Cohin v. F. S. Waters & Co.

83 Ill. App. 387 | Ill. App. Ct. | 1899

Mr. Presiding Justice Sears

delivered the opinion of the court.

Of the several questions raised by the briefs of counsel, we need consider but one, viz., whether a simple contract creditor may file a bill of complaint against an insolvent corporation under the provisions of section 25 of the incorporation act, and, without obtaining any of the relief provided by that section, obtain in lieu thereof relief by having a fraudulent conveyance made by the debtor corporation set aside, and assets, which were thereby conveyed prior to the filing of the bill of complaint, subjected to the satisfaction of the simple contract claim.
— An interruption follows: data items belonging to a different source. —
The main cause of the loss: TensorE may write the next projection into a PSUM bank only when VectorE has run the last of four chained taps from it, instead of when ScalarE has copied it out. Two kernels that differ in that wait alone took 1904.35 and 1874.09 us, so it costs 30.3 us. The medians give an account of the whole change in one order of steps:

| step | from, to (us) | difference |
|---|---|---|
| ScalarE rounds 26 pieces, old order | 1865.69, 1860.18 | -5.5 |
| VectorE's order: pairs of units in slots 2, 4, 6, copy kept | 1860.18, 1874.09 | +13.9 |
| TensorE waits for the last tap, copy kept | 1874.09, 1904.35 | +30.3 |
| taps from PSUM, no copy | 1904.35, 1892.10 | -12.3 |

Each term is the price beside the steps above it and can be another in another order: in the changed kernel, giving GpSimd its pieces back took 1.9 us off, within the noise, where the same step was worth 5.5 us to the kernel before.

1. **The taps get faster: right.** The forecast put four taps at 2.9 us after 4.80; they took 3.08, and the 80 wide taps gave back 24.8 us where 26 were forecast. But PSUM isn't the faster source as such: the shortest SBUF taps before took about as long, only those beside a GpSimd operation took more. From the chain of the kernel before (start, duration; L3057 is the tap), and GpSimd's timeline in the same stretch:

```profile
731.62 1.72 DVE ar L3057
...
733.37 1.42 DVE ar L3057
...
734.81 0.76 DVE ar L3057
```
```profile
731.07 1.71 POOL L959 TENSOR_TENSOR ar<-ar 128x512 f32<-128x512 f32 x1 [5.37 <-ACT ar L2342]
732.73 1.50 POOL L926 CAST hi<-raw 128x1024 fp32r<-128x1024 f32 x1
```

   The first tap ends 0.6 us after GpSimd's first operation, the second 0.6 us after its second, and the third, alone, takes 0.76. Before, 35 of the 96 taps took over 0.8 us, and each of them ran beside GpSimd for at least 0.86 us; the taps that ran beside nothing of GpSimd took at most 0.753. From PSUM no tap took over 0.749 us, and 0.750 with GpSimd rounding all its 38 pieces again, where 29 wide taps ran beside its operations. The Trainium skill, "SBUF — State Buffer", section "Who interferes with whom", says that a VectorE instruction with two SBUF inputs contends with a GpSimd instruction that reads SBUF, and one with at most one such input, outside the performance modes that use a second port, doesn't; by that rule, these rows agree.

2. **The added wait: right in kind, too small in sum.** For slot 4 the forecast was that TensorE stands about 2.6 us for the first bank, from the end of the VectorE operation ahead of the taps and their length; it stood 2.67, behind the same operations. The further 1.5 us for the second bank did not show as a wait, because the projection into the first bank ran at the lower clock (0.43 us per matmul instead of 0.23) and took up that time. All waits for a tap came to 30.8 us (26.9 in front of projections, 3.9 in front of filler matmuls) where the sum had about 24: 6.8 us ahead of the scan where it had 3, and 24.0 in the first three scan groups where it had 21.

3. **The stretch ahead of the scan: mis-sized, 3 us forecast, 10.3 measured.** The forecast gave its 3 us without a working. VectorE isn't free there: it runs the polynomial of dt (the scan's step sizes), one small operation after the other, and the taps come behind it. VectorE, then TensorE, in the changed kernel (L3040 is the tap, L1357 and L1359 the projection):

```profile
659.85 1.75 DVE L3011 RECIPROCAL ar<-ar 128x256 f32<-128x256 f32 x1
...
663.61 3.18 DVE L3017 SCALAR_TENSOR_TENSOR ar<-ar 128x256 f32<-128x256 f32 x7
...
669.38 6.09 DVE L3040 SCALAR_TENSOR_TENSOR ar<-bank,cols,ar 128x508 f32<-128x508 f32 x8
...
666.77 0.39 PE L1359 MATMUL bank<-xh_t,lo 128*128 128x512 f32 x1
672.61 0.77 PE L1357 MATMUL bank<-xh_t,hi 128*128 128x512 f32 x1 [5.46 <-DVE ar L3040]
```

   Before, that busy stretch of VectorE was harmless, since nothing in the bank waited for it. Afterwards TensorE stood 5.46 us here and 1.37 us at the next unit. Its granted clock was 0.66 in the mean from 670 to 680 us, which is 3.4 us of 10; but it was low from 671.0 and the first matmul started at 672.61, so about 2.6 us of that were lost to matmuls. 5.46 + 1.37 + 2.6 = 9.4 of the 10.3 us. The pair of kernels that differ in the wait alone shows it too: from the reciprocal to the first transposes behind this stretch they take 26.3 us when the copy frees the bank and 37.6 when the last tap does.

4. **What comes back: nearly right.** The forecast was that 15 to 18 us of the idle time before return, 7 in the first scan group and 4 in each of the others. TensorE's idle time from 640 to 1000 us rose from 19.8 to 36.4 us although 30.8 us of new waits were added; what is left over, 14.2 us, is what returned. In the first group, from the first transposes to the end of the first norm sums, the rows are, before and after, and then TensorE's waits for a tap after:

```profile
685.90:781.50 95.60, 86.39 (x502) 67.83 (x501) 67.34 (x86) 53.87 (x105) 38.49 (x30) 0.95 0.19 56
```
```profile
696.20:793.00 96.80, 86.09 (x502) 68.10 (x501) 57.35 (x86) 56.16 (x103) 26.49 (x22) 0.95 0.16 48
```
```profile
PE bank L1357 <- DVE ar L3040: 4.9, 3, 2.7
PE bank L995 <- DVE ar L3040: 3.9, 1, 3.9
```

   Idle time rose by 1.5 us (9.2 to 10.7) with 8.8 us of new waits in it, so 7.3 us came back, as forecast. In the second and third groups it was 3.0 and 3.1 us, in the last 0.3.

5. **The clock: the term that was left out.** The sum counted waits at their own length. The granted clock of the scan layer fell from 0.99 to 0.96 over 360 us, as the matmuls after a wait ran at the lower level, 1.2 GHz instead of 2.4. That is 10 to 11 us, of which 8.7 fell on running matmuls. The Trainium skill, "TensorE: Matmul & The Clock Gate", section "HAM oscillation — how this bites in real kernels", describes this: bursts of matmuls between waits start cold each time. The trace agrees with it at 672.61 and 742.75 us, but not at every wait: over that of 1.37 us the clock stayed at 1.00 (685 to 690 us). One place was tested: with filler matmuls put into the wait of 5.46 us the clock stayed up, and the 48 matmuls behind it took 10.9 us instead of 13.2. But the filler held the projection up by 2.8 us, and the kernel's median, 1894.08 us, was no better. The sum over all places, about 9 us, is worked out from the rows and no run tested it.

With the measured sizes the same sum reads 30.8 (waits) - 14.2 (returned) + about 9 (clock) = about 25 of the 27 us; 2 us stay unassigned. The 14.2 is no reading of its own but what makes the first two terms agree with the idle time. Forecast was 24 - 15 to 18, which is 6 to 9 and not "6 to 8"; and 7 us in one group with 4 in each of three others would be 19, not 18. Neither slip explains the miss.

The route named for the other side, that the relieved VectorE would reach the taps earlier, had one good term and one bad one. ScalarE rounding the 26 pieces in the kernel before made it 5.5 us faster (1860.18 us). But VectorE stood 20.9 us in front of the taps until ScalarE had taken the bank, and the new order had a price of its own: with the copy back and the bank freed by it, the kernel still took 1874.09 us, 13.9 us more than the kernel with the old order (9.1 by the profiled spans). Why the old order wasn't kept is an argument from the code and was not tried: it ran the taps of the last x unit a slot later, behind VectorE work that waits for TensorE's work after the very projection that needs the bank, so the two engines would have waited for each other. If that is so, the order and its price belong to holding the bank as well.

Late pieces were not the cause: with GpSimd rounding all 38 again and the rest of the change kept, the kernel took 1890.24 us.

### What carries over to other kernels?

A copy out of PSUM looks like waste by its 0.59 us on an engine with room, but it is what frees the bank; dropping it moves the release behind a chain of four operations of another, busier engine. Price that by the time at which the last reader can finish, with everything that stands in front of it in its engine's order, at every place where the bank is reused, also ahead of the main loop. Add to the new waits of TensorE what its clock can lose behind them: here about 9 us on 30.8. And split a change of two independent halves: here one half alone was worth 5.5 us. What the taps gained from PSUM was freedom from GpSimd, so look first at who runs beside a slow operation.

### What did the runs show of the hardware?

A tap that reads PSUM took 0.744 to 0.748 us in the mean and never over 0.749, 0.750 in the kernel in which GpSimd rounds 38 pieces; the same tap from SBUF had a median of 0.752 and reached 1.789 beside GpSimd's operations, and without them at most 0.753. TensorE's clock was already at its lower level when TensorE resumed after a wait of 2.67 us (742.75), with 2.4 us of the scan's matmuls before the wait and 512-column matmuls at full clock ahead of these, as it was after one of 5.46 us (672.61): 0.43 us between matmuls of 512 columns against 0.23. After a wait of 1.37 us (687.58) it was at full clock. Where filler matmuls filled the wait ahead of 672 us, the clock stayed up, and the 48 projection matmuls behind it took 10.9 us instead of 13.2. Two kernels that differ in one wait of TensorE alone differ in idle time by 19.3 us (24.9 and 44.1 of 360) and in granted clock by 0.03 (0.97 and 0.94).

It is settled that a simple contract creditor may avail of the provisions of section 25, and may file a bill of complaint to obtain the relief afforded under that statute. Buda F. & M. Co.v. The Columbia Celebration Co., 55 Ill. App. 381.

And such a bill has been referred to as being in the nature of a creditor’s bill and designed to aid creditors in the collection of their debts. Butler Paper Co. v. Robbins, 151 Ill. 588.

• And it has been held that as the enactment contemplates a distribution of all the assets which the insolvent corporation has at the time of the beginning of the suit, therefore a transfer of such assets made after bill of complaint filed and summons served will be set aside in order to effect such distribution of assets. Bailey v. Snyder, 61 Ill. App. 472.

But we are not aware of any adjudicated ease in which it has been held by the Supreme Court, or by this court, that assets not in possession of the insolvent corporation when the bill is filed, but which had been fraudulently transferred prior thereto, can be reached by a simple contract creditor who is proceeding under the provisions of section 25 in question. When the only scope of the proceeding, measured by the relief decreed, is to subject such equitable assets to the satisfaction of the legal claims of such creditors, as is the case here, we are of opinion that the bill can not be thus entertained for such purpose alone, and relief granted which the creditor could not obtain if his bill were appropriately framed for the obtaining of only that relief which is granted. In other words, section 25 of this act does not operate to enlarge the operation of section 49 of the chancery act. A mere contract creditor can not come into a court of equity for the simple purpose of enforcing a legal demand—one which involves the right to a trial at law. Shufeldt v. Boehm, 96 Ill. 560; Goembel v. Arnett, 100 Ill. 34; Dormueil v. Ward, 108 Ill. 216; Gore v. Kramer, 117 Ill. 176; The D. C. & B. R. Mills v. Ledwige, 162 Ill. 305; Ladd v. Judson, 174 Ill. 344.

It is argued that because the proceeding here involved the appointment of a receiver, as provided for by section 25, in question, therefore the court might reach and subject to the possession of the receiver all such equitable assets. But the receiver could not assert any right in equity in this behalf which could not be asserted by the general creditors or by the corporation itself. The corporation itself could not invoke the aid of a court of equity to that end, nor could an assignee of such corporation. Bouton v. Dement, 123 Ill. 142; Ide v. Sayer, 129 Ill. 230; The Republic Life Ins. Co. v. Swigert, 135 Ill. 150.

To reach such assets is a right inuring to creditors only, and under our practice to only such creditors as have exhausted their remedy at law.

It follows from the conclusion reached by the court upon this question that it is unnecessary to discuss the evidence or to consider other points which are presented by the briefs in relation thereto.

The decree is reversed and the cause remanded.